• **ACTIVITY**
Would you copy out each line of the records below that includes the word "which"?

● ● ●

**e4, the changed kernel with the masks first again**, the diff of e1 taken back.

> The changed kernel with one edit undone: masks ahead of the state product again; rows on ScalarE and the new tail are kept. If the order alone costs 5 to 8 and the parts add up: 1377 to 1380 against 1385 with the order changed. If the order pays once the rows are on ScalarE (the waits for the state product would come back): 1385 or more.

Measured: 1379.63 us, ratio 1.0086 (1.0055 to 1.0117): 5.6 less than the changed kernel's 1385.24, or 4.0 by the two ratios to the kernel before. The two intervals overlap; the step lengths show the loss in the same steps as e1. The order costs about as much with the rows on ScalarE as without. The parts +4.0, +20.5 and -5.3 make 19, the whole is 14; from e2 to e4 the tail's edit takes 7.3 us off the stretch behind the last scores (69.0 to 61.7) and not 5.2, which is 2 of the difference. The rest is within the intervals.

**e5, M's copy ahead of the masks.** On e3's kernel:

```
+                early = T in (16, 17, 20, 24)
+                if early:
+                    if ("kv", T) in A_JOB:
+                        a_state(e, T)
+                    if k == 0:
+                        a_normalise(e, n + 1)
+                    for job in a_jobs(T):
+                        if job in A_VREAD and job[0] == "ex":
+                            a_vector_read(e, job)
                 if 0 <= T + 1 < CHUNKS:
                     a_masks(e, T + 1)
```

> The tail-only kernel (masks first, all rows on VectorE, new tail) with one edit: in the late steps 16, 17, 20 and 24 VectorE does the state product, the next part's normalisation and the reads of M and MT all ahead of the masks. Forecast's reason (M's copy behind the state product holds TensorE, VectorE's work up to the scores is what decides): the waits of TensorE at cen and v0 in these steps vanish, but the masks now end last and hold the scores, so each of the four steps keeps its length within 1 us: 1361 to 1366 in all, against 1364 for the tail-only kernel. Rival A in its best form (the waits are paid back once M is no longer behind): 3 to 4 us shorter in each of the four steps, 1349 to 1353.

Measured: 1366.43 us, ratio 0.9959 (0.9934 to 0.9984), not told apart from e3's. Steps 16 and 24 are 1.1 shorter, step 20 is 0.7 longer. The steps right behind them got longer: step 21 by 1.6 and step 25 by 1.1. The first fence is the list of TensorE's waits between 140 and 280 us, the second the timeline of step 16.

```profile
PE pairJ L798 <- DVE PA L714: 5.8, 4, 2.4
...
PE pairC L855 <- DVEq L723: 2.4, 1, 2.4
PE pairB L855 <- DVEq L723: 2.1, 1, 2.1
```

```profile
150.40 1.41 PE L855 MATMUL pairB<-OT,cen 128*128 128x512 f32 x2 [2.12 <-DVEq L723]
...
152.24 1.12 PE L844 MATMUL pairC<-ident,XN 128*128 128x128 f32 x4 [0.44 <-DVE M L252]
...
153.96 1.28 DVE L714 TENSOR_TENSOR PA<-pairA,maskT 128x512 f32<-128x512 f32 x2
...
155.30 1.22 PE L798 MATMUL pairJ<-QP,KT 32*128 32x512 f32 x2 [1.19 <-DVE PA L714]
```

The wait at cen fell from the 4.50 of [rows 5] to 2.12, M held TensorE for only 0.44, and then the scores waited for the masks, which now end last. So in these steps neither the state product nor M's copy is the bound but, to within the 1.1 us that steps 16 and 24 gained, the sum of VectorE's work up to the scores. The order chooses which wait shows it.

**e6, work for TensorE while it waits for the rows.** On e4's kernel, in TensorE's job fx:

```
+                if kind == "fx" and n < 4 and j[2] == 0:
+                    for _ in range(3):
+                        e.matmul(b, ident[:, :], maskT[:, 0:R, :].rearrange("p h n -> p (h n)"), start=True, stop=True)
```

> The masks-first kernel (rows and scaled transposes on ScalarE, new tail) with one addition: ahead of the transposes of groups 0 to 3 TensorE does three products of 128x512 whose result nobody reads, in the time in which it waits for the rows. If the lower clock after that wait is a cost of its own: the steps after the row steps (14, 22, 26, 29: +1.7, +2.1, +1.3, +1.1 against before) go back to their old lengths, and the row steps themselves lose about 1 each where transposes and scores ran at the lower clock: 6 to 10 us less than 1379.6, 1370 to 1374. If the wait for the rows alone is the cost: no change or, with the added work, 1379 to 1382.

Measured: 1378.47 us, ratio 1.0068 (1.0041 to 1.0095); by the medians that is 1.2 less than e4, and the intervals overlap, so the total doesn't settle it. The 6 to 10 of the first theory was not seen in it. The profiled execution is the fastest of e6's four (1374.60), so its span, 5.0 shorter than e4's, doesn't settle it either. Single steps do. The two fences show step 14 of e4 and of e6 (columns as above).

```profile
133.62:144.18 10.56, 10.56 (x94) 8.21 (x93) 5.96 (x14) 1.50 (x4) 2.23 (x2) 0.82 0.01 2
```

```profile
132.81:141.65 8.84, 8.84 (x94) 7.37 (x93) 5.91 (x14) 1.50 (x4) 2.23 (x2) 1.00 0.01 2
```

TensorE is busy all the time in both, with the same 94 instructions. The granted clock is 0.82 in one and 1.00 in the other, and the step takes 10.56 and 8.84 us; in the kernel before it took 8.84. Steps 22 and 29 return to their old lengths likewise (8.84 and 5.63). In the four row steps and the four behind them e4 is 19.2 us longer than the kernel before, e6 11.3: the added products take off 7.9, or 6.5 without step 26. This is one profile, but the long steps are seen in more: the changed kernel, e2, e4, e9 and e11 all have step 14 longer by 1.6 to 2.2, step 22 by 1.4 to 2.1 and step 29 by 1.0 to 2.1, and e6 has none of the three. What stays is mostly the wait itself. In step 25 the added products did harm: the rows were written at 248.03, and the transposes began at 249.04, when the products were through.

● ● ●

• **TASK OUTPUT**
Measured: 1379.63 us, ratio 1.0086 (1.0055 to 1.0117): 5.6 less than the changed kernel's 1385.24, or 4.0 by the two ratios to the kernel before. The two intervals overlap; the step lengths show the loss in the same steps as e1. The order costs about as much with the rows on ScalarE as without. The parts +4.0, +20.5 and -5.3 make 19, the whole is 14; from e2 to e4 the tail's edit takes 7.3 us off the stretch behind the last scores (69.0 to 61.7) and not 5.2, which is 2 of the difference. The rest is within the intervals.
The wait at cen fell from the 4.50 of [rows 5] to 2.12, M held TensorE for only 0.44, and then the scores waited for the masks, which now end last. So in these steps neither the state product nor M's copy is the bound but, to within the 1.1 us that steps 16 and 24 gained, the sum of VectorE's work up to the scores. The order chooses which wait shows it.
> The masks-first kernel (rows and scaled transposes on ScalarE, new tail) with one addition: ahead of the transposes of groups 0 to 3 TensorE does three products of 128x512 whose result nobody reads, in the time in which it waits for the rows. If the lower clock after that wait is a cost of its own: the steps after the row steps (14, 22, 26, 29: +1.7, +2.1, +1.3, +1.1 against before) go back to their old lengths, and the row steps themselves lose about 1 each where transposes and scores ran at the lower clock: 6 to 10 us less than 1379.6, 1370 to 1374. If the wait for the rows alone is the cost: no change or, with the added work, 1379 to 1382.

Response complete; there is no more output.